Since Jack loves Audrey so much, he does the only reasonable thing he can do: he lets her go.

TV Review: 24 – Hours 23 & 24: Jack Strikes Back!

During this season I have frequently alluded to the Star Wars films, almost as an extended metaphor, when discussing Jack’s relationship with his father. There was certainly a Return of the Jedi moment toward the end of last night’s second episode, but Phillip Bauer’s grandson Josh also played into this scenario. Josh was unable and unwilling to be a pawn in Grandpa’s game and he fought back (in true Bauer fashion), even shooting the old man. Jack came onto the scene as almost an Obi Wan Kenobi figure, counseling Josh that killing someone who is evil doesn’t necessarily make one feel good, nor does it make one inherently good in the process. Who would have ever thought that 24 would develop such a metaphysical nature?

The best way to summarize this two hour season finale is to say that we have yet another example of why everyone should always listen to Jack Bauer. Everything Jack predicted would happen (his father would double-cross them, for example, in the Josh for the component deal) happened, and if not for Jack the armies of China, Russia, and the USA would likely be engaged in the start of WWIII. Where is the big “thank you, Jack” that we should expect from Vice President Noah (Jim Jones) Daniels and the rest of the bigwigs and blowhards that run the country?

Karen (Hillary) Hayes and her loyal husband Bill (The Stoic) Buchanan take a stand to help Jack, as does Nadia (Squinty) Yassir. Bill tells Nadia “You did the right thing” and she squints, letting us know she appreciates hearing that. She also understands that they have been thwarted by Jack’s father, and now Agent Mike Doyle is a victim of this as the false component blows up in his face, possibly leaving him in need of a guide dog for the rest of his life.

Jones is trying to keep Russian President Subaru from driving full speed ahead into war, but nothing is going right for him. Tom (Twitchy) Lennox is there to help as well as that weird-looking dude Ethan who is the head of the Joint Chiefs. They all seem rather impotent in the face of this crisis. Thank goodness they have someone the likes of Jack Bauer to save their droopy butts from an almost inevitable war.

Of course, Jack has had a long, long day. If we look at the twenty-four hours that he has spent this season, we can only wonder how he is still standing (broken ribs and all). Still, Jack is a good soldier and at his best against impossible odds. After Jack learns that his nephew has been taken out to an oil platform owned by his father, Jack does the only sensible thing to do: he commandeers a CTU helicopter to go out and retrieve the young man.

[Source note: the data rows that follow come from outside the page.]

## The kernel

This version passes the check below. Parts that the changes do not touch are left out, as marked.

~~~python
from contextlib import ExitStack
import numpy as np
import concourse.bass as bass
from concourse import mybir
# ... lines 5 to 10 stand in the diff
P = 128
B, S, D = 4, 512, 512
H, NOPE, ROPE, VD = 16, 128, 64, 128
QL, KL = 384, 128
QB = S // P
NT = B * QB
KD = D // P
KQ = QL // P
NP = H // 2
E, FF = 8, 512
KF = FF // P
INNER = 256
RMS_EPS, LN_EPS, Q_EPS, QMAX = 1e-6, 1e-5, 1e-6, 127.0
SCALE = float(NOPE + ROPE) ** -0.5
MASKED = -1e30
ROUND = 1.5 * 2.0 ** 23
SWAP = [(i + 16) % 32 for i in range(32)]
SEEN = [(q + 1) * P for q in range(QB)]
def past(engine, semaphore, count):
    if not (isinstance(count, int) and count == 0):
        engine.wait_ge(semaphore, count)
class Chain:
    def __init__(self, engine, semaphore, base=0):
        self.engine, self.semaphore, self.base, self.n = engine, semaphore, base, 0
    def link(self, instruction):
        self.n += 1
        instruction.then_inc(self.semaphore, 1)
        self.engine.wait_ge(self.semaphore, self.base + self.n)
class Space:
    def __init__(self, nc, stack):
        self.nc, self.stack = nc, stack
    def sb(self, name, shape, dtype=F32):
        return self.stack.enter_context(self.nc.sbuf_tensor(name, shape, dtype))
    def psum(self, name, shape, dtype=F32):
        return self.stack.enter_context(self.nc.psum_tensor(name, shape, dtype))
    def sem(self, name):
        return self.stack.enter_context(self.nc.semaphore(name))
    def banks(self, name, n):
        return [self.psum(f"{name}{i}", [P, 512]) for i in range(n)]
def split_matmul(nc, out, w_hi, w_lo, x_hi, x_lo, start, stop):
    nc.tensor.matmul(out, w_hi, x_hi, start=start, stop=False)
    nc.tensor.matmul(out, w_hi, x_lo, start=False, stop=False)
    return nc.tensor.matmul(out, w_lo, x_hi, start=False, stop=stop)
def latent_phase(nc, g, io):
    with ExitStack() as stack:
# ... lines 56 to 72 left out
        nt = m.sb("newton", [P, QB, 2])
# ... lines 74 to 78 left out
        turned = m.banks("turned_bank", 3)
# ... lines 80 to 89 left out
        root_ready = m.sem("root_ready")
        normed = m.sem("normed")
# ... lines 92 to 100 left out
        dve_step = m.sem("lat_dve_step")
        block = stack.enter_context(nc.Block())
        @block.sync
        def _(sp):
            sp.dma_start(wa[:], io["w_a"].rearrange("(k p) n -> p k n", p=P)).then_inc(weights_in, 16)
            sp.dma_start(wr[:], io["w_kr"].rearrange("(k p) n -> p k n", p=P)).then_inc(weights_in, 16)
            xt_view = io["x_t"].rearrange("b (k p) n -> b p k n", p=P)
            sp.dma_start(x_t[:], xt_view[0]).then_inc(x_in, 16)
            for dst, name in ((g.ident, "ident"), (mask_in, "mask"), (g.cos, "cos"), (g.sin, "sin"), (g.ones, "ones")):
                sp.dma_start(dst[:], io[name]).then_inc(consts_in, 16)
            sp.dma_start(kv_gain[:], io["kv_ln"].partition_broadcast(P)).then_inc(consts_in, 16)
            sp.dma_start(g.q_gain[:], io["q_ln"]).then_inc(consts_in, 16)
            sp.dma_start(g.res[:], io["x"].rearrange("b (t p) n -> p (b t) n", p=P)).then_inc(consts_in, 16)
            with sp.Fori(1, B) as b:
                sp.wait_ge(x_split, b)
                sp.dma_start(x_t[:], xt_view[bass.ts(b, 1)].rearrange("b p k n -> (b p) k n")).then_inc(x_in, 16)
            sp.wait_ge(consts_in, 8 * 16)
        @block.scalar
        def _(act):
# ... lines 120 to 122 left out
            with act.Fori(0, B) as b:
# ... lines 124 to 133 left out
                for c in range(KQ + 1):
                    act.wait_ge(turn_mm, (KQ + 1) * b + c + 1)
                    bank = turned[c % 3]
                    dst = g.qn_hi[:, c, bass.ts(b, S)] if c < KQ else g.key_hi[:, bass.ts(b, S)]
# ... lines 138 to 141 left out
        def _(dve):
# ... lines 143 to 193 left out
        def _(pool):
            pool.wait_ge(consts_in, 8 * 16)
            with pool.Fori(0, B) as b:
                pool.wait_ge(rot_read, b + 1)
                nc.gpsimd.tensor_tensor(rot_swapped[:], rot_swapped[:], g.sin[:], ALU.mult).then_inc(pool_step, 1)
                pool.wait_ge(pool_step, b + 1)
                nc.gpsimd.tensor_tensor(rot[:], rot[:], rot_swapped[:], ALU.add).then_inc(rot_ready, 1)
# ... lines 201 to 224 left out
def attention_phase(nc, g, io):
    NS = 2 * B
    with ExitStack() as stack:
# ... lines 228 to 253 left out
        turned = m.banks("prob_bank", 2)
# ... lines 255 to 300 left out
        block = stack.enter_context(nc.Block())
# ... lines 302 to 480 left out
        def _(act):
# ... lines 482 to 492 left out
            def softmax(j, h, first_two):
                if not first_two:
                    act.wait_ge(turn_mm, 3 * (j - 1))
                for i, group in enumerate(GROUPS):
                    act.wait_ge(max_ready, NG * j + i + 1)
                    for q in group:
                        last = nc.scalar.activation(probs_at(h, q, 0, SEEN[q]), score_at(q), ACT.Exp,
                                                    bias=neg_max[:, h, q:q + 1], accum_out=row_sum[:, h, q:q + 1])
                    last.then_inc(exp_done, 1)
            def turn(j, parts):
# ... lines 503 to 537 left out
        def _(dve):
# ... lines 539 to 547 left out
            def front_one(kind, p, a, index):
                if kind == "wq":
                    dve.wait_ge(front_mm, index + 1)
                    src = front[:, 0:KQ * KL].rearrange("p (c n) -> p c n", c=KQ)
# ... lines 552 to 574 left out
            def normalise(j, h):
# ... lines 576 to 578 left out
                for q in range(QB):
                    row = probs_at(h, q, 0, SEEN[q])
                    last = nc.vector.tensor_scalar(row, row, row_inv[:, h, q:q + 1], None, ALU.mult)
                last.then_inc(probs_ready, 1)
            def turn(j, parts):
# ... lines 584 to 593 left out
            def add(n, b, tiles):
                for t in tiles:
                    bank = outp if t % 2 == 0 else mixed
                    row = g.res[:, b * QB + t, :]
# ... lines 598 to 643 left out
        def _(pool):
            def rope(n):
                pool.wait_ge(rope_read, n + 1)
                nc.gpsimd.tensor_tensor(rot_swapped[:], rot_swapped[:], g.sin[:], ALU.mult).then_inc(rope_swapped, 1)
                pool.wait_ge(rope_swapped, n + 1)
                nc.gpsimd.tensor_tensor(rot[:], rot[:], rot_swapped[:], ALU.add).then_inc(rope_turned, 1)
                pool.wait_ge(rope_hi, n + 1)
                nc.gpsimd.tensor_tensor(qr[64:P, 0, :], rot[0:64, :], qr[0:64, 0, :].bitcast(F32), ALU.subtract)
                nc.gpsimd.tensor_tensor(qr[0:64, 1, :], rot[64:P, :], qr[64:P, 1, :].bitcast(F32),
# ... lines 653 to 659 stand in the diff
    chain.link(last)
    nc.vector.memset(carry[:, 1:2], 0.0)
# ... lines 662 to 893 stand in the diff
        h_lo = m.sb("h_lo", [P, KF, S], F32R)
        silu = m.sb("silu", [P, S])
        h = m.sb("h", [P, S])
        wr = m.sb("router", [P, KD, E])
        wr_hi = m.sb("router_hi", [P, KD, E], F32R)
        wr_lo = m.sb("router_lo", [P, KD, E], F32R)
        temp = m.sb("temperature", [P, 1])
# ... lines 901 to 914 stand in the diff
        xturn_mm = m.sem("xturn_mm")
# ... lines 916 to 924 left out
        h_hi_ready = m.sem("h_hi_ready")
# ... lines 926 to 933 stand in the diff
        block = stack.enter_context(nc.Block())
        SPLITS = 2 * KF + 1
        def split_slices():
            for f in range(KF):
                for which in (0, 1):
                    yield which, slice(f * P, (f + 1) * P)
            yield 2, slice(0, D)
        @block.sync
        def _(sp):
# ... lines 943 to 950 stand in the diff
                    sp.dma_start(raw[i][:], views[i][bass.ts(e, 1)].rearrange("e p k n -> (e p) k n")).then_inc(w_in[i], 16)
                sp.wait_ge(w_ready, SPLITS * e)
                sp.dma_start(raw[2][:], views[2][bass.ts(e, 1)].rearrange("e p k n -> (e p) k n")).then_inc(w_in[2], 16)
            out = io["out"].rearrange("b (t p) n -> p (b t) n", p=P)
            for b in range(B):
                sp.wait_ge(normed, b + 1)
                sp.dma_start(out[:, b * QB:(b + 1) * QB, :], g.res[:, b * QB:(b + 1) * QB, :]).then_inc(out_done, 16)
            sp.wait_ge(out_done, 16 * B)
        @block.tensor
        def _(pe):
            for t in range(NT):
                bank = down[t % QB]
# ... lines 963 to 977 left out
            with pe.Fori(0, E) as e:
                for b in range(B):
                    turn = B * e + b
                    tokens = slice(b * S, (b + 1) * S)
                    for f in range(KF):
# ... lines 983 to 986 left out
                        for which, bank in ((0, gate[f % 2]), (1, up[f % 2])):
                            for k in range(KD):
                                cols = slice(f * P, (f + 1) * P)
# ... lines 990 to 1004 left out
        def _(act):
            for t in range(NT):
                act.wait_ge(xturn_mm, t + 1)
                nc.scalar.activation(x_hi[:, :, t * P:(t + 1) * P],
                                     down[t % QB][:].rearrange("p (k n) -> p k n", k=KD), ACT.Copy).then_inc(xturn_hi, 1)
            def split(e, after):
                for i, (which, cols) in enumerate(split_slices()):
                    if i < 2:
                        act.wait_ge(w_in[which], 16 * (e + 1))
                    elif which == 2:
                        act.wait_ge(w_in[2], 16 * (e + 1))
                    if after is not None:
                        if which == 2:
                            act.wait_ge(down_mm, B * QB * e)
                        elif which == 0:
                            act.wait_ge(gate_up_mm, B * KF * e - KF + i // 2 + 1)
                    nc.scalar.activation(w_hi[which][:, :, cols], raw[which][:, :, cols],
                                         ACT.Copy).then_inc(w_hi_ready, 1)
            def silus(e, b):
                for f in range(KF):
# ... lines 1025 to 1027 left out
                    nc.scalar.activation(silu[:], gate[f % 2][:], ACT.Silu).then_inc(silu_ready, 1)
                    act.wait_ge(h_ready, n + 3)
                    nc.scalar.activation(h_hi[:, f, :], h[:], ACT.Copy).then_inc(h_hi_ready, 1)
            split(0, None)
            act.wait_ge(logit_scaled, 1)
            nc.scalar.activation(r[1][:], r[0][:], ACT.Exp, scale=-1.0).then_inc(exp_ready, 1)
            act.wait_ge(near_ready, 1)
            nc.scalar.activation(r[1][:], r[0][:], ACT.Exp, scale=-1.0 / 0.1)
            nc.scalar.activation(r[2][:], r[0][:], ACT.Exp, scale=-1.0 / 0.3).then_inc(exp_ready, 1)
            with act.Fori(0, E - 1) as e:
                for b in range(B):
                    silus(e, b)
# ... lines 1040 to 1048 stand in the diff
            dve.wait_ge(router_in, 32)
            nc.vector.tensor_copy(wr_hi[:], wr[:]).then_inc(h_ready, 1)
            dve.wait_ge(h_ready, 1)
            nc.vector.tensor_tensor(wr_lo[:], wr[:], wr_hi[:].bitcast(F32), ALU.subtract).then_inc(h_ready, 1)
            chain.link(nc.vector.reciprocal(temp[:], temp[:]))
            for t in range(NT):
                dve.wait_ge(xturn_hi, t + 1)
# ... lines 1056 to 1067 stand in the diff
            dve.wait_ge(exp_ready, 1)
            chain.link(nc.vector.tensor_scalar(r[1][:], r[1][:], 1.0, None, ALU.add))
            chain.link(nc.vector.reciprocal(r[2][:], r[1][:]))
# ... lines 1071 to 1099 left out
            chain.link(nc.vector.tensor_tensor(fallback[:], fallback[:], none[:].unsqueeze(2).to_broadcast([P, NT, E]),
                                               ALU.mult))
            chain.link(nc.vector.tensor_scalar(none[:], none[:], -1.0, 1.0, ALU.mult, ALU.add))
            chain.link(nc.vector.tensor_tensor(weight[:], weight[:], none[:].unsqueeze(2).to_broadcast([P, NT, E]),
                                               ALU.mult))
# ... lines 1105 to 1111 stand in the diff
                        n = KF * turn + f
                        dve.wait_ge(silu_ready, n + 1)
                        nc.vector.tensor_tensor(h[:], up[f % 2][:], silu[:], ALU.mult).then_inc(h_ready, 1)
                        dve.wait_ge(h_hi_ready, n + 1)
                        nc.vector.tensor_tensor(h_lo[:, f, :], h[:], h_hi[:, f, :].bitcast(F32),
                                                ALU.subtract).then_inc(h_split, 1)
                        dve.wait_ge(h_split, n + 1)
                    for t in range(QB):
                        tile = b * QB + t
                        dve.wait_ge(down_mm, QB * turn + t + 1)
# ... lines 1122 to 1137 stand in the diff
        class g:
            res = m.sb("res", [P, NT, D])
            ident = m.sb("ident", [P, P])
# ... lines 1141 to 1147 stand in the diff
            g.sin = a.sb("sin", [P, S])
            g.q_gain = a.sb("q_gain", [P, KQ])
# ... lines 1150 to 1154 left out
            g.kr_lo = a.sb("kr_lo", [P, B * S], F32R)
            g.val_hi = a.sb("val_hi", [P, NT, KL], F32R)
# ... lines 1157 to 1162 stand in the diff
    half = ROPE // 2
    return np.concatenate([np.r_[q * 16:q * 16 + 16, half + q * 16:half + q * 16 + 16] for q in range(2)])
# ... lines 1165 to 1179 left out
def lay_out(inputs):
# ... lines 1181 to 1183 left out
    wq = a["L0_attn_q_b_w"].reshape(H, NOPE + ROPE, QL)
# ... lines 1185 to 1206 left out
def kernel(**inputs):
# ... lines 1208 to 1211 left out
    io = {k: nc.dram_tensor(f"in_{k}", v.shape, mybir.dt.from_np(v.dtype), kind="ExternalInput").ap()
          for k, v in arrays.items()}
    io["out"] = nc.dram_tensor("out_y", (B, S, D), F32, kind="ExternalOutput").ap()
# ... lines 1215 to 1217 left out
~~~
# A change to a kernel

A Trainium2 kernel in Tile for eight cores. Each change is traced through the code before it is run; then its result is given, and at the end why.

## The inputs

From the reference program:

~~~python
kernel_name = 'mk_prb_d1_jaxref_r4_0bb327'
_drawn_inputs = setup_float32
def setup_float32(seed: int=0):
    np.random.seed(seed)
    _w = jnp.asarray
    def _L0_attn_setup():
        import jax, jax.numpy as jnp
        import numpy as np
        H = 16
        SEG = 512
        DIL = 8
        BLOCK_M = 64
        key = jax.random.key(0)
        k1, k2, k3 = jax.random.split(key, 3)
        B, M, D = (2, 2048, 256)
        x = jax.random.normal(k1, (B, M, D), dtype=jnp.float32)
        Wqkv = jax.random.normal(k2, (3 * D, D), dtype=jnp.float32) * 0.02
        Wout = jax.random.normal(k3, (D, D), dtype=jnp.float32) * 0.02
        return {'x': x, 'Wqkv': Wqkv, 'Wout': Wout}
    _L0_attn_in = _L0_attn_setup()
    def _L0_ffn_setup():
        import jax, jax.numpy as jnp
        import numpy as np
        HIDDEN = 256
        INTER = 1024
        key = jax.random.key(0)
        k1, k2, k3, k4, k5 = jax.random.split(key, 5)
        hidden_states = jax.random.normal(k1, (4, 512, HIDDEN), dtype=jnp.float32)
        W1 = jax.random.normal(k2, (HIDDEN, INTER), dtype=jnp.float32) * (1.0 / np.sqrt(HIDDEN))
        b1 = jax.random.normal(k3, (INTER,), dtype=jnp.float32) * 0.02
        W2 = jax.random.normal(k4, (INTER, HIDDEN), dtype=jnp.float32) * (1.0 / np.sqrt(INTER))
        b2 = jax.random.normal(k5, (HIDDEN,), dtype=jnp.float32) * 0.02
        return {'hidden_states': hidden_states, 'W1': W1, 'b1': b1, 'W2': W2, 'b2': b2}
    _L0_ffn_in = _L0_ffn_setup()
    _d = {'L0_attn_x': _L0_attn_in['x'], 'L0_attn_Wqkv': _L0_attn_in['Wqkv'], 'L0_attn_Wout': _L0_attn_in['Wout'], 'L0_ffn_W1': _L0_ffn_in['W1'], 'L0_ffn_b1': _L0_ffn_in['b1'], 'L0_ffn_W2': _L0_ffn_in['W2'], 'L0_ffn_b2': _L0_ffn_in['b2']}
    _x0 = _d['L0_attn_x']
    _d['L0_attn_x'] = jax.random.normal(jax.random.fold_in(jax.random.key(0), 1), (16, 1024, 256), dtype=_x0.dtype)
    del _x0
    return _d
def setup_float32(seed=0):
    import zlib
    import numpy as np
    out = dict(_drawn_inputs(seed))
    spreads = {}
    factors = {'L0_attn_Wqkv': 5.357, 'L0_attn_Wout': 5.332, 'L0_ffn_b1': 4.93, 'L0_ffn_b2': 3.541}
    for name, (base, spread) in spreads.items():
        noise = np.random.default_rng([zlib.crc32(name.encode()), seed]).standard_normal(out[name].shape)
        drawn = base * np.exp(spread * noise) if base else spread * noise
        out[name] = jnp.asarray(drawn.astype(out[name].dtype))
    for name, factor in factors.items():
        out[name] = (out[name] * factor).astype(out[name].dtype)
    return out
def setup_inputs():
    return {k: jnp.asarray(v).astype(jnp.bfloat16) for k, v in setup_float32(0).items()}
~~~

This is all more difficult than it sounds because not only does Phillip and Cheng have armed men all over the platform, but Jones has ordered two F-18s to take out the platform and destroy the component to appease Subaru. So once again Jack is running against the clock to save Josh before it is too late (anyone thinking of the Death Star and Darth Vader please note that I was thinking it too).

Jack utilizes all his training as a Navy Seal in this moment when Bill flies the helicopter onto the landing (hey, who knew Bill had such a big pair?). Jack wields a machine gun like a Samurai does his sword, taking out the bad guys left and right and blowing up a barrel of fuel that badly burns the evil Cheng. Bill takes Cheng into custody as Jack races to find Josh and get him out of there before the F-18s shoot their load.

This is when we have the classic Star Wars moment where Josh (looking a lot like a young Jack) takes a wrench and whacks Grandpa over the head. Josh then grabs the gun and resists Phillips’s overtures about love and “doing this all for you” crap. As the old man lunges at Josh the kid shoots him in the shoulder. Papa Bauer falls to the deck just as Jack arrives on scene. It is reminiscent of that lovely moment in Return of the Jedi when Luke and Anakin make some kind of peace and reach an epiphany.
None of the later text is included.